++++ Extracted information ++++
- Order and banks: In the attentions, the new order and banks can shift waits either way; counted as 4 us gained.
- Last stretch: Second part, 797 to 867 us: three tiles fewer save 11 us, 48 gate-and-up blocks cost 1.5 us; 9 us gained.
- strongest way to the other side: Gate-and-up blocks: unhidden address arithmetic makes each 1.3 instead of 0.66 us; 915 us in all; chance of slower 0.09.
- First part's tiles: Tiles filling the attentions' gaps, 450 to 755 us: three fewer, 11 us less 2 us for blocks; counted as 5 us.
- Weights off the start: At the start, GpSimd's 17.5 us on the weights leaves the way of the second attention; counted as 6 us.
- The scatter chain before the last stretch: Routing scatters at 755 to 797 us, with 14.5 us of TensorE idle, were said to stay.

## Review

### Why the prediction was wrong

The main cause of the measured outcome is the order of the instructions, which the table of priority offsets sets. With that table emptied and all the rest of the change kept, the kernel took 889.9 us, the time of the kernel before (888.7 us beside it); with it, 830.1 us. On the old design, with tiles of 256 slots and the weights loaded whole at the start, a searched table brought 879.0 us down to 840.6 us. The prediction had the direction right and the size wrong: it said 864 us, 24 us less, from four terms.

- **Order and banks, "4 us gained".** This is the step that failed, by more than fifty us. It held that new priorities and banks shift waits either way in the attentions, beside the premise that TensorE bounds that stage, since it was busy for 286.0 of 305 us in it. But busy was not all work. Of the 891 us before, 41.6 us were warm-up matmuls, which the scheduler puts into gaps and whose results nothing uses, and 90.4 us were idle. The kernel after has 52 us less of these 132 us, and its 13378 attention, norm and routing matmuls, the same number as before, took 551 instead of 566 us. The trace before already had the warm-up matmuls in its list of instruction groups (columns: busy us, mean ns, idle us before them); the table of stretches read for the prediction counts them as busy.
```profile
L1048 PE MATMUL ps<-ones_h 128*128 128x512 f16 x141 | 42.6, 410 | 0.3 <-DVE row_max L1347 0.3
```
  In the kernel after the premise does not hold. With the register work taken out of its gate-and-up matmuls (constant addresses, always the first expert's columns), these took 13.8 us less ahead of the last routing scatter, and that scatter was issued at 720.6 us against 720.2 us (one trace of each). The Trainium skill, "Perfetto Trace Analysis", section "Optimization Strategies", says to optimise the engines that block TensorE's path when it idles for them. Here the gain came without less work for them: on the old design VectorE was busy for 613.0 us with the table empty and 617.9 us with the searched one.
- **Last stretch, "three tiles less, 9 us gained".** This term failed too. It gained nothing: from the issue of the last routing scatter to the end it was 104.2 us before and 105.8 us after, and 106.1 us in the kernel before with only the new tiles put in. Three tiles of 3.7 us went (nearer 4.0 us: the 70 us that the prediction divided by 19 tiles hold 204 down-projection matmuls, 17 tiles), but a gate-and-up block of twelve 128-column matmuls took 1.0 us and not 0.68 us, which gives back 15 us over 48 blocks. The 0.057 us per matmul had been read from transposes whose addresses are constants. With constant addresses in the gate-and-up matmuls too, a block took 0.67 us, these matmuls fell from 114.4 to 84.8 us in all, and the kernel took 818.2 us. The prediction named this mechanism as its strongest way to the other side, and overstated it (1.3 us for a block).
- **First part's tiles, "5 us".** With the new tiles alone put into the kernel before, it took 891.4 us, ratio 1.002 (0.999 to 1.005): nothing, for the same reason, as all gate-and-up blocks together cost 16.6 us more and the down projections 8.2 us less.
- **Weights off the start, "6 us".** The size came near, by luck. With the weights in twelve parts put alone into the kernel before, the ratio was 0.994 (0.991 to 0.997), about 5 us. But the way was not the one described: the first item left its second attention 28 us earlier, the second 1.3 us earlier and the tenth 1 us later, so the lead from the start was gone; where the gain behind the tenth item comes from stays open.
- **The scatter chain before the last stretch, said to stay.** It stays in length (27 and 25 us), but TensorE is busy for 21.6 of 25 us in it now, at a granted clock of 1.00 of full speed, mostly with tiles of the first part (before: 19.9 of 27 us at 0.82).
++++
++++ Extracted information ++++
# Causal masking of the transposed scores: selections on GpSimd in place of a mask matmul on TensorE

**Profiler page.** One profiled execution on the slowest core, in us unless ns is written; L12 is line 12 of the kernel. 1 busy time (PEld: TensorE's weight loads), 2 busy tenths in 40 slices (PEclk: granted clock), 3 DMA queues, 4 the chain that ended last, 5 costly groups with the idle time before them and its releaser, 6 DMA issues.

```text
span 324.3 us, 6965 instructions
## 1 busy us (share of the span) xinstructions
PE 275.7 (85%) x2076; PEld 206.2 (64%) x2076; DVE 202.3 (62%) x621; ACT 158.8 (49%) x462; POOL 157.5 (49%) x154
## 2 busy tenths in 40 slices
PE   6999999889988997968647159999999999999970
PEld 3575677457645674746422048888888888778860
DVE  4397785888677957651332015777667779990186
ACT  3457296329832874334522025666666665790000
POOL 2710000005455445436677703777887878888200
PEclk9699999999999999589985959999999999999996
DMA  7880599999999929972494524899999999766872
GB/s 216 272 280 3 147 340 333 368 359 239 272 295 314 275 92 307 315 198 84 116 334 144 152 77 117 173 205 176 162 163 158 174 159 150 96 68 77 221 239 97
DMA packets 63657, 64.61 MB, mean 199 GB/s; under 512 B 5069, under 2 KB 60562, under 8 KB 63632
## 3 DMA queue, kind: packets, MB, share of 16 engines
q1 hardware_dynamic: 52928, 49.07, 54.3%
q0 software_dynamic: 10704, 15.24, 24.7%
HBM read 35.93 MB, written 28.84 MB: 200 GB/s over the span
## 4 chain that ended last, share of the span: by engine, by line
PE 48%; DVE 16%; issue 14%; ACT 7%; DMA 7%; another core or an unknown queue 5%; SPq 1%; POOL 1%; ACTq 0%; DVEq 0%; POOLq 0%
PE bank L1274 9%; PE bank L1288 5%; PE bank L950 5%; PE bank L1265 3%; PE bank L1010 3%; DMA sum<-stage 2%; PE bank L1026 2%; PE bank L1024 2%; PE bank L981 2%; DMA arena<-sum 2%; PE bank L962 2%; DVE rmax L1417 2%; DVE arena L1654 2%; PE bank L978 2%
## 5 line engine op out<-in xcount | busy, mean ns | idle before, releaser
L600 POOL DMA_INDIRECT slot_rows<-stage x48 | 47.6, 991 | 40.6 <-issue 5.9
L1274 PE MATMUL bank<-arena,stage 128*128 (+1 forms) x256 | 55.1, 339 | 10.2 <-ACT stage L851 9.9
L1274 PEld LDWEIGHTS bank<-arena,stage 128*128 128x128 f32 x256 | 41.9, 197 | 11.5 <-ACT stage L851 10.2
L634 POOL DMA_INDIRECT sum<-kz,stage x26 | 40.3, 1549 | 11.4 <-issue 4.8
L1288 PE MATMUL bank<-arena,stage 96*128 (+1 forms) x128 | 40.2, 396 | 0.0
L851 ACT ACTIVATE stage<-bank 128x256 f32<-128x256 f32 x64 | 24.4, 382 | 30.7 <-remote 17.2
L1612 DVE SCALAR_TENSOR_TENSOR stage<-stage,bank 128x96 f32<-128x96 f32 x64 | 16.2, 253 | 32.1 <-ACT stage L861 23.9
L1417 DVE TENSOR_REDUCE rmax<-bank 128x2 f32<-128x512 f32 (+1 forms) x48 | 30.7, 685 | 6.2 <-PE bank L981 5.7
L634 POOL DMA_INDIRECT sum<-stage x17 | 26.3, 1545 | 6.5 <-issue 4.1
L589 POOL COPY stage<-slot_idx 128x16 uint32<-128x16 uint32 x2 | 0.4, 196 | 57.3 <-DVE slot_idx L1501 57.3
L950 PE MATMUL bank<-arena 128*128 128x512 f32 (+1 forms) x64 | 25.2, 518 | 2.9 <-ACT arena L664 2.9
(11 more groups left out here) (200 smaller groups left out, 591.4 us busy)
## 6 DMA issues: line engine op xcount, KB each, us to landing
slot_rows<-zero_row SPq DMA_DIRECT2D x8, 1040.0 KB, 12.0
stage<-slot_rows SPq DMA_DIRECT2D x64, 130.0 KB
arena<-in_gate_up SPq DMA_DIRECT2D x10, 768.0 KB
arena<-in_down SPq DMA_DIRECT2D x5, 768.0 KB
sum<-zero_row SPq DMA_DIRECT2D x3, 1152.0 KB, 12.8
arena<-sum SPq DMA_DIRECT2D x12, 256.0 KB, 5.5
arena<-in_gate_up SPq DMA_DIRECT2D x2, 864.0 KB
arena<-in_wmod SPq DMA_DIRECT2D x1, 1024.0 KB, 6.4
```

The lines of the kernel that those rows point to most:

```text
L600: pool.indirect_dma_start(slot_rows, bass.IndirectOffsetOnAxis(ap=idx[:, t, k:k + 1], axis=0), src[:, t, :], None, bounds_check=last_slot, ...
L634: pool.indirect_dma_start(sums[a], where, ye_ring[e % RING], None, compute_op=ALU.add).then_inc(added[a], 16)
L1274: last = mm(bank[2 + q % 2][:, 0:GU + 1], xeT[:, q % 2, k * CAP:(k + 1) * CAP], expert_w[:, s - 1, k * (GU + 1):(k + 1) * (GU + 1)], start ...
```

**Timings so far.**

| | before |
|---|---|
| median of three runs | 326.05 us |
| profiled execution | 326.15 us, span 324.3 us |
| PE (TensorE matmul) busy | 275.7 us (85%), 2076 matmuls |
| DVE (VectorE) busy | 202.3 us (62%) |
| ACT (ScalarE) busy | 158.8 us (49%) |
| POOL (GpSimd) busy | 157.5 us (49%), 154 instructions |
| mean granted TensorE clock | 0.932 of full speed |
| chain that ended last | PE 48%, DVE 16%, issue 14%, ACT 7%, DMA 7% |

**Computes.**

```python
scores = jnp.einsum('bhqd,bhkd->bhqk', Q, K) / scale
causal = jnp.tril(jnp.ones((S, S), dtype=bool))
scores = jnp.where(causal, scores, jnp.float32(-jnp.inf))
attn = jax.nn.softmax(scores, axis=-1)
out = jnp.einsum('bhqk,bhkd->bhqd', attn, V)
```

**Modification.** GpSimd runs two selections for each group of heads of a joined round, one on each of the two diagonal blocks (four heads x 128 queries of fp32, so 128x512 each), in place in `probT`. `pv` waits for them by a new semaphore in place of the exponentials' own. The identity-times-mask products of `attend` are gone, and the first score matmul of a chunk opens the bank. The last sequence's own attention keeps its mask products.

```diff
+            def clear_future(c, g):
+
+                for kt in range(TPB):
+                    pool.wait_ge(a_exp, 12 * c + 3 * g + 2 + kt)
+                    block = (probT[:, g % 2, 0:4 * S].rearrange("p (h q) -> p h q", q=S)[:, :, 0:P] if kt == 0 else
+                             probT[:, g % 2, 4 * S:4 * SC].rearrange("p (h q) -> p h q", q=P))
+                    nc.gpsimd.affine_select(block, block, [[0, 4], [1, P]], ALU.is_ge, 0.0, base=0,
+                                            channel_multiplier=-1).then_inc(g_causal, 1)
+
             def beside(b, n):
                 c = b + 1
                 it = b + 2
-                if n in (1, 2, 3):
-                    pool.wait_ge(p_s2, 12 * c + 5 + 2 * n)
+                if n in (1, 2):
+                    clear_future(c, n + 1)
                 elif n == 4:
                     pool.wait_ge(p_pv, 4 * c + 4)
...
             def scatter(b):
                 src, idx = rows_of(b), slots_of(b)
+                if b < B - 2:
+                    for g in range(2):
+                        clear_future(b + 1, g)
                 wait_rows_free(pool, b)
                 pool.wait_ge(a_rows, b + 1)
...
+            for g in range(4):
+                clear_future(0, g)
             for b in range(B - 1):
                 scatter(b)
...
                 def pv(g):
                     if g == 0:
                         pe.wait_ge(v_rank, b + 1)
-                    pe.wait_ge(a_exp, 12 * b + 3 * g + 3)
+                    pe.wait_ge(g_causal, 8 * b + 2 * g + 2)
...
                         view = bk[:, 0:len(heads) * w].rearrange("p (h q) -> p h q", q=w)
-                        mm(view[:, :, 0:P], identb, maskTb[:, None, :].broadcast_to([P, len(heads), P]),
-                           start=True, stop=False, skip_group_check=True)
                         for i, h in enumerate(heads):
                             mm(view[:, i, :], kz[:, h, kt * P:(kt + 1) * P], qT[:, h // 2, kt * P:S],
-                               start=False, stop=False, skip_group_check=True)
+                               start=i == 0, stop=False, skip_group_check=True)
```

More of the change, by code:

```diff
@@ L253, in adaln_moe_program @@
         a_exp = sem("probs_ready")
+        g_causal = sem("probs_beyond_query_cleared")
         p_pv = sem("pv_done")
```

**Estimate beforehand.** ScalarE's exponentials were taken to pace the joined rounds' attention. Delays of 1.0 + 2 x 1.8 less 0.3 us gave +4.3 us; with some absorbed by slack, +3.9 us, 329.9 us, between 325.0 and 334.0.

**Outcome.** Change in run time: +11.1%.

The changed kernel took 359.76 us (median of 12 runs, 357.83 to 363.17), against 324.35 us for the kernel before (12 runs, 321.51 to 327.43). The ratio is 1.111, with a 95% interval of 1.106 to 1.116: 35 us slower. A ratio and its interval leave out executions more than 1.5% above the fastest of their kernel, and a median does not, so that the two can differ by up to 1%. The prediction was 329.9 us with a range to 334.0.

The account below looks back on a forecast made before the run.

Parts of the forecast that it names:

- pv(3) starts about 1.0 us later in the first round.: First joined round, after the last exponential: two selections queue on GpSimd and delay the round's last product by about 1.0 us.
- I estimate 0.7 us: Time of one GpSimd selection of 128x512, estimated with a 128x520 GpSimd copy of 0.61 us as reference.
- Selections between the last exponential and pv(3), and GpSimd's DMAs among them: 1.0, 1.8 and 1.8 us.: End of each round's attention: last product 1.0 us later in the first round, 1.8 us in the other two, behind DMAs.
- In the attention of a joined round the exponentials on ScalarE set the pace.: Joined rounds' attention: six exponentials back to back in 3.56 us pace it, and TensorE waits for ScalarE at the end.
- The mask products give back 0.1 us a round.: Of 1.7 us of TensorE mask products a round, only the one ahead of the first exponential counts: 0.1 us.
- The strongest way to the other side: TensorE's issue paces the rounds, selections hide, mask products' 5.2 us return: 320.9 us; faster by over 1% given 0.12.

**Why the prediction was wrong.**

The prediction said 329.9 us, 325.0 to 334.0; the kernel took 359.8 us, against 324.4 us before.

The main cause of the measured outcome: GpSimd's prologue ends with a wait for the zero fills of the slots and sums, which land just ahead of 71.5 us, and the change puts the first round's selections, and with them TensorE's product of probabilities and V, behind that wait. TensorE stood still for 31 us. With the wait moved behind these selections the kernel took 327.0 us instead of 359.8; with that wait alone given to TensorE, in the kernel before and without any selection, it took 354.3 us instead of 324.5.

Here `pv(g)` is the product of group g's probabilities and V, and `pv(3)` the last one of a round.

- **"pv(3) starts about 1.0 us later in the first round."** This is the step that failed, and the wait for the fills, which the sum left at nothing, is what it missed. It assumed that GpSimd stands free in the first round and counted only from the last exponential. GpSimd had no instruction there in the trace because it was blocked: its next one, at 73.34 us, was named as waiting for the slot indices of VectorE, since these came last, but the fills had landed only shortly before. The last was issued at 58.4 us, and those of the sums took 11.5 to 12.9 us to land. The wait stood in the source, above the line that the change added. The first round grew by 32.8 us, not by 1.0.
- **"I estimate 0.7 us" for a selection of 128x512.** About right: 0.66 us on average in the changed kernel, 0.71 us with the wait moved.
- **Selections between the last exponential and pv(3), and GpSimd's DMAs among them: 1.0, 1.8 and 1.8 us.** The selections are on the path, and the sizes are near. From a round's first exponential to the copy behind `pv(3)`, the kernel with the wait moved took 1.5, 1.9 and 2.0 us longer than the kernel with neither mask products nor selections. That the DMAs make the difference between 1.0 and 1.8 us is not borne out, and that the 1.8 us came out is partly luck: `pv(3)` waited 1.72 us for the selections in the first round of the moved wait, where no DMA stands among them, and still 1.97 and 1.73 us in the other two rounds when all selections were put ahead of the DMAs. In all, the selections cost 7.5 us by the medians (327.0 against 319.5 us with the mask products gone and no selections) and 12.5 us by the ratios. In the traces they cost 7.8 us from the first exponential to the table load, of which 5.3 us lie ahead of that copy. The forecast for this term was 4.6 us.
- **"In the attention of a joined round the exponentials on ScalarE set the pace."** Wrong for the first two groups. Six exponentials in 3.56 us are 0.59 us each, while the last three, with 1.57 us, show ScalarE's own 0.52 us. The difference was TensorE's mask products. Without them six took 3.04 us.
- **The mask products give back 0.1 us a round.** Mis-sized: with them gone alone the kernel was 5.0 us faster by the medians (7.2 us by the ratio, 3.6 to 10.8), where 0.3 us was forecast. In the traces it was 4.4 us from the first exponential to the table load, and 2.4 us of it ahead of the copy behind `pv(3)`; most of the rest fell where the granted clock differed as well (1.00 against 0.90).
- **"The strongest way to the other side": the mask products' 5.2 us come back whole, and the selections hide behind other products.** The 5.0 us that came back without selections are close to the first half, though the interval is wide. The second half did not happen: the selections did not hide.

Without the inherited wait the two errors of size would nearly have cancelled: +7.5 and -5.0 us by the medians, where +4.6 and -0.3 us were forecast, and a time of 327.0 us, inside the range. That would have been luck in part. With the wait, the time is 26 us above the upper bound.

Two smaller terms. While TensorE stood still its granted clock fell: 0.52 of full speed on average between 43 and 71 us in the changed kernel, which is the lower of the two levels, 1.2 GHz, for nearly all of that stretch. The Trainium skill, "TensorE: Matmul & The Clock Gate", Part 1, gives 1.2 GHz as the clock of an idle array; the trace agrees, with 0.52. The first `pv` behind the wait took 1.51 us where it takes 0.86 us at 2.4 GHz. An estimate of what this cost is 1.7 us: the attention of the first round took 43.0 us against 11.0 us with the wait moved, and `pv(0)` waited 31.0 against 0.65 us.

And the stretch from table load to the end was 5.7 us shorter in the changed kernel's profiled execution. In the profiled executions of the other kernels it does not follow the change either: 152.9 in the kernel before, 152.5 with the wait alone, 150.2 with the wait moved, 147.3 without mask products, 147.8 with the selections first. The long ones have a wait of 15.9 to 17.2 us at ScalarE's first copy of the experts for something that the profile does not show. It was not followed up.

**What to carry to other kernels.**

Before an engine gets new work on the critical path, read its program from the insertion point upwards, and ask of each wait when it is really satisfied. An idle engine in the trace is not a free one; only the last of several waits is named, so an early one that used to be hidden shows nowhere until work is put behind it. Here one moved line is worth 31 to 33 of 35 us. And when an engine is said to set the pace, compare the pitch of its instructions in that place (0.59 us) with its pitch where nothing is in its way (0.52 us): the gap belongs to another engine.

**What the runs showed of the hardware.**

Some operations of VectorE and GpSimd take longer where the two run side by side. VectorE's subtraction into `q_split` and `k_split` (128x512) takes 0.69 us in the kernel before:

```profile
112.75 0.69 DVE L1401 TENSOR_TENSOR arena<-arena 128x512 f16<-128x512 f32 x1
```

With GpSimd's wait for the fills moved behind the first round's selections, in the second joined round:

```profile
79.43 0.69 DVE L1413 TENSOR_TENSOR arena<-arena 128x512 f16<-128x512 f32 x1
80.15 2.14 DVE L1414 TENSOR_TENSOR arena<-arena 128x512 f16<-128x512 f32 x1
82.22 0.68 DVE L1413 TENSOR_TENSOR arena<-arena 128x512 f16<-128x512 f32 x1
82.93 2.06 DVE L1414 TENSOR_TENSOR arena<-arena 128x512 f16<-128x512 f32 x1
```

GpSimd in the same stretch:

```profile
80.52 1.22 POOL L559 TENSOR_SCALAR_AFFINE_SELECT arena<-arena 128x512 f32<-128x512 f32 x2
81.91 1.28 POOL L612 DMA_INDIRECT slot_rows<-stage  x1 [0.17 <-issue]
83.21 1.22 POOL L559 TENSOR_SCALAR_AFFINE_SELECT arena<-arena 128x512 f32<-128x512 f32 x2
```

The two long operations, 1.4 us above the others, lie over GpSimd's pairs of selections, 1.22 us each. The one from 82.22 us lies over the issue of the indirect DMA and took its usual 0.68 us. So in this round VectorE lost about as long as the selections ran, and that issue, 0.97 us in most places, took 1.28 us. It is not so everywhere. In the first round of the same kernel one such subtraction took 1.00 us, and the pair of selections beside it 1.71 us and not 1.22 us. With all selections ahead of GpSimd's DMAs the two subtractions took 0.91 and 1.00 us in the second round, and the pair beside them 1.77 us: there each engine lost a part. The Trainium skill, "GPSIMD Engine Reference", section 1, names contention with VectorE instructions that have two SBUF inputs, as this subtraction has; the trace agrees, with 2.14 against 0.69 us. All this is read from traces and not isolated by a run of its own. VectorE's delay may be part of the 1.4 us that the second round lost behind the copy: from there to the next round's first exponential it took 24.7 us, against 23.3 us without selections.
++++
Copy only this part of the entries above: the line with "- Order and", the line with "- Last stretch: Second", and the lines between, all exactly as written.

* Answer to the problem:
- Order and banks: In the attentions, the new order and banks can shift waits either way; counted as 4 us gained.
- Last stretch: Second part, 797 to 867 us: three tiles fewer save 11 us, 48 gate-and-up blocks cost 1.5 us; 9 us gained.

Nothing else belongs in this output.